無意識の理由
本編3・4話の標視点となります。
――気が付いたら、誰かの後をつけていた。
そんな経験を何度かした事がある。
友人に声を掛けられるまで、ずっと自分で気付かなかった。
「――い、おい標!!」
「――っ!?」
……ああ、まただ。
確か僕は同級生の姿を見掛けて……そこからの記憶が無い。
今までの経験からして、その同級生の後をつけていたのだろうけど。
「あー、ごめん掟」
何はともあれ、友人に謝る事にする。
「ん」
何でもない様に軽く頷く掟。
こんな異常な行動にも慣れてしまった友人の態度に、申し訳ない思いで他に何も言えなくなる。
それを察しているのかいないのか、
「さっき追い掛けたの、中原だよな。あいつ病欠してなかったっけ?」
と掟が話を振ってきた。
「ああ、やっぱり中原君だよね?」
高校に行く回数が少なくて、クラスメイトの顔と名前がまだ完全に一致していなかったが、掟が言うなら間違いない。
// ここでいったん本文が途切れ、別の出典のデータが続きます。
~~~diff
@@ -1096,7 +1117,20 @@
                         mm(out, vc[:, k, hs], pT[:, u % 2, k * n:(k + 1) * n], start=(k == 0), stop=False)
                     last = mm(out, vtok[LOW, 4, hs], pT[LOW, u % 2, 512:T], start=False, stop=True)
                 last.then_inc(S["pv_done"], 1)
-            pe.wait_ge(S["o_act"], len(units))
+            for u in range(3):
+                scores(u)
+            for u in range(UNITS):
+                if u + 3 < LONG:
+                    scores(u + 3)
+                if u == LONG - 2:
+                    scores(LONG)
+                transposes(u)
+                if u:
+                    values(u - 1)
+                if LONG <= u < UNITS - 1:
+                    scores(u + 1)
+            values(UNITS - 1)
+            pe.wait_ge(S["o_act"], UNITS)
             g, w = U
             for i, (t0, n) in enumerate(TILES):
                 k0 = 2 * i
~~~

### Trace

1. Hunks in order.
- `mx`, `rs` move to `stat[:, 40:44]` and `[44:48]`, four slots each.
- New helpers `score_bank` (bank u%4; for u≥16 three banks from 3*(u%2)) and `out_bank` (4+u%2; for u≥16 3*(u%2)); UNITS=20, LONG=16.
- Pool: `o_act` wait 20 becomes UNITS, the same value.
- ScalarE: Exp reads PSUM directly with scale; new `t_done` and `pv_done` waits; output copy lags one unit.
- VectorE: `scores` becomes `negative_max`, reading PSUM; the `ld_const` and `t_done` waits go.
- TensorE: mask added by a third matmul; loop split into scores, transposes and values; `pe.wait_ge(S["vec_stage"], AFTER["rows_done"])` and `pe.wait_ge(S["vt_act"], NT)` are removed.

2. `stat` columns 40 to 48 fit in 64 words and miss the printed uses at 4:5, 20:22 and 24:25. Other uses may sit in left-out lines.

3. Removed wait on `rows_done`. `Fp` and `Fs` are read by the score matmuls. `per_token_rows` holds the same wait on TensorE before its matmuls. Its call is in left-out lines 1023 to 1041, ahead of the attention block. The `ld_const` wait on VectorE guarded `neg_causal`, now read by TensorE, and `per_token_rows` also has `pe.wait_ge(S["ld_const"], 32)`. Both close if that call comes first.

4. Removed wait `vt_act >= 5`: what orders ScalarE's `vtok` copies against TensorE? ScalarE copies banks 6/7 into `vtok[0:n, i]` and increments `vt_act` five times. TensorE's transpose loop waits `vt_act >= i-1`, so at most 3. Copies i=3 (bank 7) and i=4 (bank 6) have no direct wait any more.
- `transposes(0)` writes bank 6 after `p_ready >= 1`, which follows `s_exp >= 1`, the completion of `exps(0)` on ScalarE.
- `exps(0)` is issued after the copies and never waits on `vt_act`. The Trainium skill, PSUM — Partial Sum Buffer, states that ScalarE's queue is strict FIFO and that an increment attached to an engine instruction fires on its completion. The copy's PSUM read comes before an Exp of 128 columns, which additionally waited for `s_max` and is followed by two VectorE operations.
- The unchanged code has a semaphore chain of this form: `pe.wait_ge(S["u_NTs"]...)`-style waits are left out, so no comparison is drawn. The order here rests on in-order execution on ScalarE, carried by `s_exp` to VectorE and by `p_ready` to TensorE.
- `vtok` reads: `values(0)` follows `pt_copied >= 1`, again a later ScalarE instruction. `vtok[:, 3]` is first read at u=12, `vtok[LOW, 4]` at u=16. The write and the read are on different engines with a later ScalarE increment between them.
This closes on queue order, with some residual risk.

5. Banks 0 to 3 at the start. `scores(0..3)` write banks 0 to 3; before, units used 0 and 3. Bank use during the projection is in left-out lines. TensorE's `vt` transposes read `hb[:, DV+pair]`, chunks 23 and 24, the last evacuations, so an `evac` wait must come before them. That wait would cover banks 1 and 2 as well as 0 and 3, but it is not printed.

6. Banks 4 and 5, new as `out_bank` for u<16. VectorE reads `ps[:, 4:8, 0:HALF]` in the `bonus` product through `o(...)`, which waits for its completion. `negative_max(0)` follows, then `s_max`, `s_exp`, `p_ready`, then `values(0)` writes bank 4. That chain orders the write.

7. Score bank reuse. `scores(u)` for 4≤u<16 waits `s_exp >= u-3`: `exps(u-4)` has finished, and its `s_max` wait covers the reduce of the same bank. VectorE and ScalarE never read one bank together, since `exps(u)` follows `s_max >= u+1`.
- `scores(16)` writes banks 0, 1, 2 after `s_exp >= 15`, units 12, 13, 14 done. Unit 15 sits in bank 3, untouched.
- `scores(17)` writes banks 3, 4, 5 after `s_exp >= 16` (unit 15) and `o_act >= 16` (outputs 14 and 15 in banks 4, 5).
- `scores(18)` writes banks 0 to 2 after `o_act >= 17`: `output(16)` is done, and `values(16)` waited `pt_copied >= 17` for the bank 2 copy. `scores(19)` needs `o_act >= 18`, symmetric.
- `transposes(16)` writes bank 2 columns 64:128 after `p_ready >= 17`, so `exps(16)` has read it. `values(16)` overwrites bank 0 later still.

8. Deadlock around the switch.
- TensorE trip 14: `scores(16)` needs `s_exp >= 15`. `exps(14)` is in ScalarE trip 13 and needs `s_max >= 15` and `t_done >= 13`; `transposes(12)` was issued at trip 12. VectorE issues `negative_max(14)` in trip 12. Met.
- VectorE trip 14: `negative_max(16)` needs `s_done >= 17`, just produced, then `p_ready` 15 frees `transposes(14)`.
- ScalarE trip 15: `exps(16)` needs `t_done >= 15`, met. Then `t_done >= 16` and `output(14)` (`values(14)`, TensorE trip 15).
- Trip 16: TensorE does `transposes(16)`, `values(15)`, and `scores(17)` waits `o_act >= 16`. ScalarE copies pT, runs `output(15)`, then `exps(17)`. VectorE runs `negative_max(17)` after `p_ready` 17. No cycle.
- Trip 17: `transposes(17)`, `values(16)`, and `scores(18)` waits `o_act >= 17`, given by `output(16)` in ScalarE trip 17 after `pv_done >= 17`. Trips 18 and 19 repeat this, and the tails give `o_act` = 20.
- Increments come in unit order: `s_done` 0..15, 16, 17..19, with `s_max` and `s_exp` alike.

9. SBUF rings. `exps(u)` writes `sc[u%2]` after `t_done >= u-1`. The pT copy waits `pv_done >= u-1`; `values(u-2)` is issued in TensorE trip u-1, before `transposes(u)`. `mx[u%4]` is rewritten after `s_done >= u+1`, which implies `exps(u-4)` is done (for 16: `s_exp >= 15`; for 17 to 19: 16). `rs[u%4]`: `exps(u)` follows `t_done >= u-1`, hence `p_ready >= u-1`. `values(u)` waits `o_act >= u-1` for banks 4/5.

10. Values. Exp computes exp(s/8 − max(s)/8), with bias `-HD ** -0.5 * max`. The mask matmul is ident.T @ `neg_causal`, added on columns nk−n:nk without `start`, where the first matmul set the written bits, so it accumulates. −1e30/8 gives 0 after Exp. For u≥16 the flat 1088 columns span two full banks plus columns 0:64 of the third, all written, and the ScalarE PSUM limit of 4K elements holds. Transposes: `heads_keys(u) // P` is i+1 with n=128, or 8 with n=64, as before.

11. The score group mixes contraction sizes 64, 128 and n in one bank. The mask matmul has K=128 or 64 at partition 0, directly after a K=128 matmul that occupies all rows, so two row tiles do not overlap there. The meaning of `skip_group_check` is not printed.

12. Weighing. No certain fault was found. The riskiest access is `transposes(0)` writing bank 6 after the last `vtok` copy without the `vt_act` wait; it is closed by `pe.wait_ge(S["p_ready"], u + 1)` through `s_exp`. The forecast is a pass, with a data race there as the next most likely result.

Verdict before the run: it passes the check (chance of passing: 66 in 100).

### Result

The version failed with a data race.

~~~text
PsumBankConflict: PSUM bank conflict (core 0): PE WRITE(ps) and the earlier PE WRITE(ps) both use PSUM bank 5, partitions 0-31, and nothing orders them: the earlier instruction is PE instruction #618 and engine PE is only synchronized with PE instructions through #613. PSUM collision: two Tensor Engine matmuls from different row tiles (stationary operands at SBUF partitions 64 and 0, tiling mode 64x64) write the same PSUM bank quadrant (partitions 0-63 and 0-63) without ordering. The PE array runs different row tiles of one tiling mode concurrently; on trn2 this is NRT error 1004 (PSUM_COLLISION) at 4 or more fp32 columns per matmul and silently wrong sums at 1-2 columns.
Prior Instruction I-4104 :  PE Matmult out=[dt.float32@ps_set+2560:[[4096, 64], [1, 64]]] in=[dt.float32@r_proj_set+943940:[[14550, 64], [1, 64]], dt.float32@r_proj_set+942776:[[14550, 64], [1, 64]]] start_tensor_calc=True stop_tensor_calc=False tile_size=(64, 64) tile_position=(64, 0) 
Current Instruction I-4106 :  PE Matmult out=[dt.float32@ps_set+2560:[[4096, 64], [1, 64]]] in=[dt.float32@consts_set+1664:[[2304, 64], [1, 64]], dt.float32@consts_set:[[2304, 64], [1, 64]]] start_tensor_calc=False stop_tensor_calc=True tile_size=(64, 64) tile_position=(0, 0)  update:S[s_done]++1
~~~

「でも確かに何かふらふらしてたっぽいよ。病気かはともかく、体調悪いのかも」
そんな雰囲気があった事を思い出し、掟に言った。
「ふうん? なら呼び止めておけば良かったか」
中原君は既に僕達の視界から消えていた。
「次に見掛けたらそうしよっか」
そう答え、僕は掟と共に当初の目的であるコンビニへと向かった。
コンビニの中へ入ると、丁度会計を済ませた女性が入れ替わりに出て行った。
――あ。
無意識に、でも視線がその人に向くのを自覚した。
何の特徴もない、いかにも散歩のついでに来たような地味な姿なのに、目が離せない。
――追い掛けなきゃ。
何故かそう思い、追い掛けて、路地裏の通路に差し掛かった所で追い付き、伸ばした右腕が彼女のそれに触れた。
街灯は背後にあるので僕の姿は彼女には黒い影にしか見えないだろう。逆に僕には彼女の顔がよく見えた。
目を丸くして僕を見るその表情。
――そこから先、掟が探しに来てくれるまでの間の記憶が無い。
どうやら路地裏に引き摺り込んで首を絞めてしまっていたらしく、見ると確かに彼女は目を閉じて動かない。
掟が息があると言うので、身勝手ながらホッとした。
だが掟は彼女をその場に置いて立ち去ろうとする。
慌てて止めるが、確かに気付かれたら厄介だ。でも意識の無い女性をこのまま放置して良い筈がない。
だったらどうすれば良いのか、僕は悩んだ。
――彼女をこのまま放っておけば、誰かに見付けられる?
――でもそれは何だか嫌だ。
――他の誰かに見付けられてしまうくらいだったら、いっそのこと――。
また意識を飛ばしていたのか、掟に声を掛けられて僕は我に返った。
先程とは打って変わった掟の態度に、やはり何かしたのだと思いはするものの、女性を放置して帰るよりは良いだろうと無理矢理納得させた。
掟に背負われても尚目覚めない彼女を眺めつつ。
不思議とその女性から目が離せない事を僕は自覚した。